Now I want to have a CPU implementation of the same op:

  • The tutorial shows how to call methods of Tensor from c++, but my op cannot be decomposed into built-in functions (need the equivalent of a cuda kernel on cpu).
  • Can I still use tensor.packed_accessor<...>() and AT_DISPATCH_FLOATING_TYPES, and then just call my own c++ function instead of invoking a cuda kernel?
  • Are there any macros/helper functions for vectorization / multi-threading? or should i just use OpenMP or similar myself?
  • Any other docs, resources, or examples in the codebase that would be helpful?
  • For CPU tensor, I think the equivalent would be Tensor.accessor<…>
    or you can use a vanilla Tensor.data_ptr<…>.
  • You can use at::parallel_for to enable OpenMP or other multi-threading libraries. Using at::parallel_for in a custom operator

Thanks, this was really helpful! Got it working.
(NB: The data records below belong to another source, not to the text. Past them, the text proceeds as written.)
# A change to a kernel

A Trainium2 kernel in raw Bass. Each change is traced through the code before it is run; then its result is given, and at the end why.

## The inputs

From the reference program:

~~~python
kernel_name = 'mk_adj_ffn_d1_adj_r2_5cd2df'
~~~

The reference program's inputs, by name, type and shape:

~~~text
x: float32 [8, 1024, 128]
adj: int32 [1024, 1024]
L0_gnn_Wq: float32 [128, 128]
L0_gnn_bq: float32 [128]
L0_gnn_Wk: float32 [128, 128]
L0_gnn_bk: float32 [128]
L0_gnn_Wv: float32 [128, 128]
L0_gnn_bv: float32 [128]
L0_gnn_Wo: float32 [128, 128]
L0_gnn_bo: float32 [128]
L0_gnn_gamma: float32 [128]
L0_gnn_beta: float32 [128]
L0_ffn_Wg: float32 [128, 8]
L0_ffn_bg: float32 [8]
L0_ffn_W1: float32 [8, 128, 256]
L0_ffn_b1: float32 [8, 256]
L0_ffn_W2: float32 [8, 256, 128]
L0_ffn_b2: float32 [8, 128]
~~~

Note that for largeish operations, using accessors is really inefficient - you use element by element arithmetic. You may see much better results by using vectorized (AVX, NEON, …) intrinsics even if that means that you need to take care of contiguous tensors yourself.

Best regards

Thomas

So just to clarify, the inefficiency is because accessors preclude the use of vectorized intrinsics?

  • Suppose that I made the tensors contiguous & operated on the pointer directly, but did not use intrinsics
  • In this case, I would have to do the index arithmetic myself
  • Using accessors should be at least as good as doing this?

So the tensor accessors are a really more or less equivalent to doing pointers and pointer arithmetic (this is why the dimension is part of the template, really).
If you have a really good compiler, it might do the vectorization, but last I tried, writing intrinsics got things to run faster.

Best regards

Thomas